5.5. In eerdere tuchtprocedures, handelend over geïndiceerde c.q. noodzakelijke extracties van gebitselementen zonder expliciete toestemming van een diereigenaar, oordeelde het college dat die extracties in het belang en het welzijn van het dier waren, welk belang het college zwaarder liet wegen dan het ontbreken van toestemming van de eigenaar. Ook in de onderhavige zaak oordeelt het college op gelijke wijze. Een en ander laat echter onverlet dat een tuchtprocedure kan worden voorkomen als de dierenarts vooraf met een diereigenaar duidelijk communiceert dat eerst gaandeweg een gebitsbehandeling kan blijken hoe de precieze staat van het gebit is.

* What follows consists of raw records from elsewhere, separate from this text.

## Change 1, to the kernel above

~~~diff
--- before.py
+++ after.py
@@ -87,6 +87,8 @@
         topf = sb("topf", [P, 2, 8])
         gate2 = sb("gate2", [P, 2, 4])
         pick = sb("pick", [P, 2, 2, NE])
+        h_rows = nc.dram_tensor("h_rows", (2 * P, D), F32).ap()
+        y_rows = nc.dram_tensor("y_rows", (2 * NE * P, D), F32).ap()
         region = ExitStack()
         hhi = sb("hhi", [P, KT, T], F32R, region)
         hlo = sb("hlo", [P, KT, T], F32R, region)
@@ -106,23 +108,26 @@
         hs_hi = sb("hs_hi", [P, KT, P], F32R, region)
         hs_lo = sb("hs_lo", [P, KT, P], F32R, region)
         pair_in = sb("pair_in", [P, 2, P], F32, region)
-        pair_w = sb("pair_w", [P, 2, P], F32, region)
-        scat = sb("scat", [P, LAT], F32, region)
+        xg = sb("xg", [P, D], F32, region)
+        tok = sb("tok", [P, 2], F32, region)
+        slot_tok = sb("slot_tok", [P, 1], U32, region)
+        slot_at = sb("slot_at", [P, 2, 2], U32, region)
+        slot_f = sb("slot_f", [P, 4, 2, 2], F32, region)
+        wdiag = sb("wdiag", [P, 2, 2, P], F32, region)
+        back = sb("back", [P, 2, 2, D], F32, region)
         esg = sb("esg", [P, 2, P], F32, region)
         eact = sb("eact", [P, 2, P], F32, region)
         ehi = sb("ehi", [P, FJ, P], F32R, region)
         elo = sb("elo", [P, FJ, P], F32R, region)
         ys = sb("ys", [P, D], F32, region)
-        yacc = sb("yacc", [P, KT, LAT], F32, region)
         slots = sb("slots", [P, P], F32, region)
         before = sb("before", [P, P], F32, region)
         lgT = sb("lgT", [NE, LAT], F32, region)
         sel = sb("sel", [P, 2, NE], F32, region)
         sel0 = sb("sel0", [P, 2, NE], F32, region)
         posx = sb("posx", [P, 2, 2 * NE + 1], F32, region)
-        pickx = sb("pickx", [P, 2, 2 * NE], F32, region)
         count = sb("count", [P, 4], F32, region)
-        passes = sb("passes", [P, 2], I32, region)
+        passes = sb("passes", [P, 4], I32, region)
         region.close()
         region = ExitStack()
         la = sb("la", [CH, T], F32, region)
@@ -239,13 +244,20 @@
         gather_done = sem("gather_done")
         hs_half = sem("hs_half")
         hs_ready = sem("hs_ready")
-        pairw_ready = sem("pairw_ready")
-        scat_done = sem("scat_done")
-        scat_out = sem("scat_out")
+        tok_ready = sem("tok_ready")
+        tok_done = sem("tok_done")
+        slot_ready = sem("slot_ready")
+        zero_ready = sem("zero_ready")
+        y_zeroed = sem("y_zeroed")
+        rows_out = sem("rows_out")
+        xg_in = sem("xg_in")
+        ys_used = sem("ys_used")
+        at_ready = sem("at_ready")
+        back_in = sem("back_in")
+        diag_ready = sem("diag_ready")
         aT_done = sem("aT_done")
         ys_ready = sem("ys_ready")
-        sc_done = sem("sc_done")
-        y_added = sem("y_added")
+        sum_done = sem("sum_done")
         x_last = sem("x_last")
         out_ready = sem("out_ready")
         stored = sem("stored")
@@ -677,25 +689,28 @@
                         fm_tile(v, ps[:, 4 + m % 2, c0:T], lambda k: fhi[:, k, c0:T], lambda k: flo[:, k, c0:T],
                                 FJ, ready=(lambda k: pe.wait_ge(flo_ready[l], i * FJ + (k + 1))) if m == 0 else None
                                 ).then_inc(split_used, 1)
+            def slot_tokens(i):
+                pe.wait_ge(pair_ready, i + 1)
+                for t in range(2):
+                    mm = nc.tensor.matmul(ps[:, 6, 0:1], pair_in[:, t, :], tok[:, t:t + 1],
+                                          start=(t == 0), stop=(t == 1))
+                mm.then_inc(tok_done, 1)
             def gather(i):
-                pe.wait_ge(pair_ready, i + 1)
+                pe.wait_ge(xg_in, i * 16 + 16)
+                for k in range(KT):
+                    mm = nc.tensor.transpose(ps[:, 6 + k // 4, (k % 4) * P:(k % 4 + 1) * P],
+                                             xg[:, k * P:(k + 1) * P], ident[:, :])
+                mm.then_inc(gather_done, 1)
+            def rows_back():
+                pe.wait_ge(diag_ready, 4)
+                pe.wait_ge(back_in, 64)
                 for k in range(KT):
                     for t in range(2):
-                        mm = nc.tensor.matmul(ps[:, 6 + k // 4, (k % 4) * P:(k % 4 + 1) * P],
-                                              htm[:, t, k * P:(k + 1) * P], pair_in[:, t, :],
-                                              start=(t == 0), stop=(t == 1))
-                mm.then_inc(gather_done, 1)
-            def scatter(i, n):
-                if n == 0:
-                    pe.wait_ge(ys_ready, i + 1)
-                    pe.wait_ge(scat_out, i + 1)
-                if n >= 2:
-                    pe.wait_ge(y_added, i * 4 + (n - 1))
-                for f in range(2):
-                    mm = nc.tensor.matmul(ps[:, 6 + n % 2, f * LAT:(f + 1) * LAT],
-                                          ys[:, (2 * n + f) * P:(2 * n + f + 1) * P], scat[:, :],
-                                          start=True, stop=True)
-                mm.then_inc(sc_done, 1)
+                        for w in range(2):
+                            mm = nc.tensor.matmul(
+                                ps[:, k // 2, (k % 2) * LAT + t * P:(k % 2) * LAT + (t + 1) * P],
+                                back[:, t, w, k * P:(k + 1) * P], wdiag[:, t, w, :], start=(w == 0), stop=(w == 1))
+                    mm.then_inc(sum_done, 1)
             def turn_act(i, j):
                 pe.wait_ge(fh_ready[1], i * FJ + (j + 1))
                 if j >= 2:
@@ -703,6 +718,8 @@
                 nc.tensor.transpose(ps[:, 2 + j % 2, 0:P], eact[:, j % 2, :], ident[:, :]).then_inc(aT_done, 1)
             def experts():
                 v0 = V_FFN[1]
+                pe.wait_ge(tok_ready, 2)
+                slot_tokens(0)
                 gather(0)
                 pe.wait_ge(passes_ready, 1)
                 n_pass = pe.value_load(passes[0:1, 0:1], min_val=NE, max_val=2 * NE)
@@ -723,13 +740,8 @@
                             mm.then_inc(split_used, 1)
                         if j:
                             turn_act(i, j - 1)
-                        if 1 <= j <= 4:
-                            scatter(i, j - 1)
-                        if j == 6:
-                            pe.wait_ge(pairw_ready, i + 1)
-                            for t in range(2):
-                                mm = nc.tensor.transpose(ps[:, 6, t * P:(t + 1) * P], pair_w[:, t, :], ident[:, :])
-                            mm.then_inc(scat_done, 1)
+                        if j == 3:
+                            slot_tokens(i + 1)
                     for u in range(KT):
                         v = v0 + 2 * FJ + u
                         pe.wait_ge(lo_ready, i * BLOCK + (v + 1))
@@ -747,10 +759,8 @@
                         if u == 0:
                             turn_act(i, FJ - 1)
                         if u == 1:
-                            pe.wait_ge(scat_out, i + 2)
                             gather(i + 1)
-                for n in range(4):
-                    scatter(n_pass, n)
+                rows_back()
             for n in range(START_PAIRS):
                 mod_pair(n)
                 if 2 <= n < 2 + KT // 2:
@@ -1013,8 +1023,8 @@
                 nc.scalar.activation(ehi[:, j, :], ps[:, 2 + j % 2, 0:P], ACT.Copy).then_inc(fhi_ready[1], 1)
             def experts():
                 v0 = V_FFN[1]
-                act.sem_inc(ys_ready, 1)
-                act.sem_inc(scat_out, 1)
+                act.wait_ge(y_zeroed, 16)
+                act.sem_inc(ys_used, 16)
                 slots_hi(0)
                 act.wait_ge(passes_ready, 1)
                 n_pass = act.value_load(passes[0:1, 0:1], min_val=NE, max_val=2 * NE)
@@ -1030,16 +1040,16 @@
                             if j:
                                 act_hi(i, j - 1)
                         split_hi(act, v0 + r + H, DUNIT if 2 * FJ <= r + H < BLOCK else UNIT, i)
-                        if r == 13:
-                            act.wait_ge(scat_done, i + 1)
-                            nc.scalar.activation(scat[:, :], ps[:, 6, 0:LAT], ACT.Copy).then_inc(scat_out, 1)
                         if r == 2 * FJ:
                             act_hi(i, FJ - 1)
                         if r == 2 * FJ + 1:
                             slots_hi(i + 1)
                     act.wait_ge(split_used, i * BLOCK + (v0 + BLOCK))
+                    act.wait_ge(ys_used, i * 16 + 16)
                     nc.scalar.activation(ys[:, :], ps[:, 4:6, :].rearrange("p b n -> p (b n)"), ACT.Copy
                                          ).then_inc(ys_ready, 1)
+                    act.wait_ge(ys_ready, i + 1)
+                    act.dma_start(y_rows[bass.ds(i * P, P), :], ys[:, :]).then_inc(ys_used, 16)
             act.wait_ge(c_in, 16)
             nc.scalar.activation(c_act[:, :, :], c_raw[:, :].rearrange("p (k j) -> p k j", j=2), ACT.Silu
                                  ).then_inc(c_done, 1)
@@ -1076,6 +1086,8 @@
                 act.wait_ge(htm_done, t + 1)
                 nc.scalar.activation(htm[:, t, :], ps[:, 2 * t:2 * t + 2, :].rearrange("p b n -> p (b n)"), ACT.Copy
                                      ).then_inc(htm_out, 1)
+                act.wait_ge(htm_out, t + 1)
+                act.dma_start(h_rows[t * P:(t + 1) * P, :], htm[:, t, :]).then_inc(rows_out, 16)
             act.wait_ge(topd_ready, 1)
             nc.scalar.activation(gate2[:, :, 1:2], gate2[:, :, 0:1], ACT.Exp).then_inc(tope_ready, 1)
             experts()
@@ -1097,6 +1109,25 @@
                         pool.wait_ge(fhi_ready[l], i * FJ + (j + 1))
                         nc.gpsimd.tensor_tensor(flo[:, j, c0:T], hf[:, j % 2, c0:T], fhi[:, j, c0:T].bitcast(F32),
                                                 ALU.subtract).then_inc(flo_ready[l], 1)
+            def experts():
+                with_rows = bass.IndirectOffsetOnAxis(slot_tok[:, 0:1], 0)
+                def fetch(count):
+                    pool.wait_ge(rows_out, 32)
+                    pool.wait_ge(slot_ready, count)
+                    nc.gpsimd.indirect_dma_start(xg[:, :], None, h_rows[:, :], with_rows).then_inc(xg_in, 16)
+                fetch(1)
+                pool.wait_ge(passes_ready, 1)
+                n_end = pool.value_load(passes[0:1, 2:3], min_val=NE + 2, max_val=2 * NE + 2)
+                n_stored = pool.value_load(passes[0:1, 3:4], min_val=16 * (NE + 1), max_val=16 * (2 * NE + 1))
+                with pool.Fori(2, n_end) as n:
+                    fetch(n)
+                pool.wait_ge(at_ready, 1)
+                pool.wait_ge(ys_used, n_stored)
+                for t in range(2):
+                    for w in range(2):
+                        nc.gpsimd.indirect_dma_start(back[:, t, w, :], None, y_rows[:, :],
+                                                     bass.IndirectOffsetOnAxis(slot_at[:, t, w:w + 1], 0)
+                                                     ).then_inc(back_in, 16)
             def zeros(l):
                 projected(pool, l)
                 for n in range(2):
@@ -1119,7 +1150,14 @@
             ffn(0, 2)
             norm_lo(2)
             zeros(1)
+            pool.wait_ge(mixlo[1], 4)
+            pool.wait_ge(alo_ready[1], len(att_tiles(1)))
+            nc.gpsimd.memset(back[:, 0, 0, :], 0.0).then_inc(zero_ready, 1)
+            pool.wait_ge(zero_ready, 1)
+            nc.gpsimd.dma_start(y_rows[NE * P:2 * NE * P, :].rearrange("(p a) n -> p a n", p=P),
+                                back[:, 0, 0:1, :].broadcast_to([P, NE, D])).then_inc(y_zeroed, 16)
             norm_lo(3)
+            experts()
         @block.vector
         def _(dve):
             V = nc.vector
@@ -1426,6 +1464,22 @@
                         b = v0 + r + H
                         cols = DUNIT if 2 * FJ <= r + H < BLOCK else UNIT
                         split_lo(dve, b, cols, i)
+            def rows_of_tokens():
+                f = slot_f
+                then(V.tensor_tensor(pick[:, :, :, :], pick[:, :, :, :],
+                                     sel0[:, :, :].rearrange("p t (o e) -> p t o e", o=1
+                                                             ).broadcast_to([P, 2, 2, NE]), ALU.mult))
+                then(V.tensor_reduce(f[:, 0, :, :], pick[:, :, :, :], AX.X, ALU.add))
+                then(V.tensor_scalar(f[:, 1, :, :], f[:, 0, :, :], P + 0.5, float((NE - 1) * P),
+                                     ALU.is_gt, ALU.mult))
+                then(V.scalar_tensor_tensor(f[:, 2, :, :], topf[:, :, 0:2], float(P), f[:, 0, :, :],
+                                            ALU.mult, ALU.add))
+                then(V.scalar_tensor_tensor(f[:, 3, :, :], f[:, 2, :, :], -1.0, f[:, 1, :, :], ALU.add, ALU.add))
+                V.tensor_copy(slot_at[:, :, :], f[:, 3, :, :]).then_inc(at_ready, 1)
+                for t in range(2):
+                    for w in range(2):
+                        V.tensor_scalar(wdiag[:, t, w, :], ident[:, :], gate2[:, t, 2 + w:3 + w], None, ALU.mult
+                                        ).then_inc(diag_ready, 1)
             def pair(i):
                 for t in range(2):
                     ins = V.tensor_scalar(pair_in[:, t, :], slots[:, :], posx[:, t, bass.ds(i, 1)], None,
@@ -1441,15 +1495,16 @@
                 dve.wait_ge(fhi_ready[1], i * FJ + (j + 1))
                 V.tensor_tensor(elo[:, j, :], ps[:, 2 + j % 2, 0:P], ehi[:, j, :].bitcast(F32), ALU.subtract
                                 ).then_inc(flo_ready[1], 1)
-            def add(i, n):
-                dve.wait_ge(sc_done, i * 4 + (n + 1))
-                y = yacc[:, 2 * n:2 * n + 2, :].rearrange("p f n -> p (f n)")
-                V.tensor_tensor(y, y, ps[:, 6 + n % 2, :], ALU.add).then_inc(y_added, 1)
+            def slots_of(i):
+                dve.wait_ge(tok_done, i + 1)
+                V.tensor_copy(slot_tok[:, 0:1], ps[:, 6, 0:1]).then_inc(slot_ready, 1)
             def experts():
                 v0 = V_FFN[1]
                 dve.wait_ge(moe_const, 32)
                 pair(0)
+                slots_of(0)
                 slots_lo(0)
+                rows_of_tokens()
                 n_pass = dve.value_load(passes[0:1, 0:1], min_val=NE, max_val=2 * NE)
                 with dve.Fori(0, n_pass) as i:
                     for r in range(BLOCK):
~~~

Om die reden is gebruikelijk om dit vooraf te benoemen en tevoren reeds toestemming voor een mogelijk uitgebreidere behandeling te vragen, om discussies zoals over de kosten achteraf te vermijden. In het onderhavige geval is echter voldoende gebleken dat is getracht om met klager hierover in gesprek te gaan maar dat hij niet naar de ingeplande consulten is gekomen, hetgeen beklaagde niet kan worden aangerekend en in zoverre is klager hier zelf debet aan geweest. Voor zover klager in zijn klaagschrift heeft bedoeld te stellen dat beklaagde tijdens de gebitsbehandeling had kunnen bellen voor overleg, heeft beklaagde uitgelegd dat het niet gebruikelijk is om tijdens een behandeling onder narcose te overleggen. Daar komt bij dat het hier ging om een medisch geïndiceerde c.q. noodzakelijke behandeling met overigens een gunstige prognose. De keuze van beklaagde om klager tijdens de ingreep niet te bellen valt naar het oordeel van het college in dit geval te billijken, zeker nu dat voor de (geïndiceerde) behandeling als zodanig niet had uitgemaakt en er geen reële andere behandelopties waren.

5.6. Het college gaat er dus vanuit dat het extraheren van de kiezen in het belang van het welzijn en de gezondheid van de kat is geweest en dat voor de uiteindelijke beslissing in de onderhavige procedure de doorslag geeft dat in veterinaire zin geen sprake is geweest van foutief handelen. Op grond hiervan wordt de klacht ongegrond verklaard.

6. DE BESLISSING

Het college:

verklaart de klacht ongegrond.

Aldus vastgesteld te ’s-Gravenhage door de voorzitter, en door de leden en in het openbaar uitgesproken op 20 februari 2025.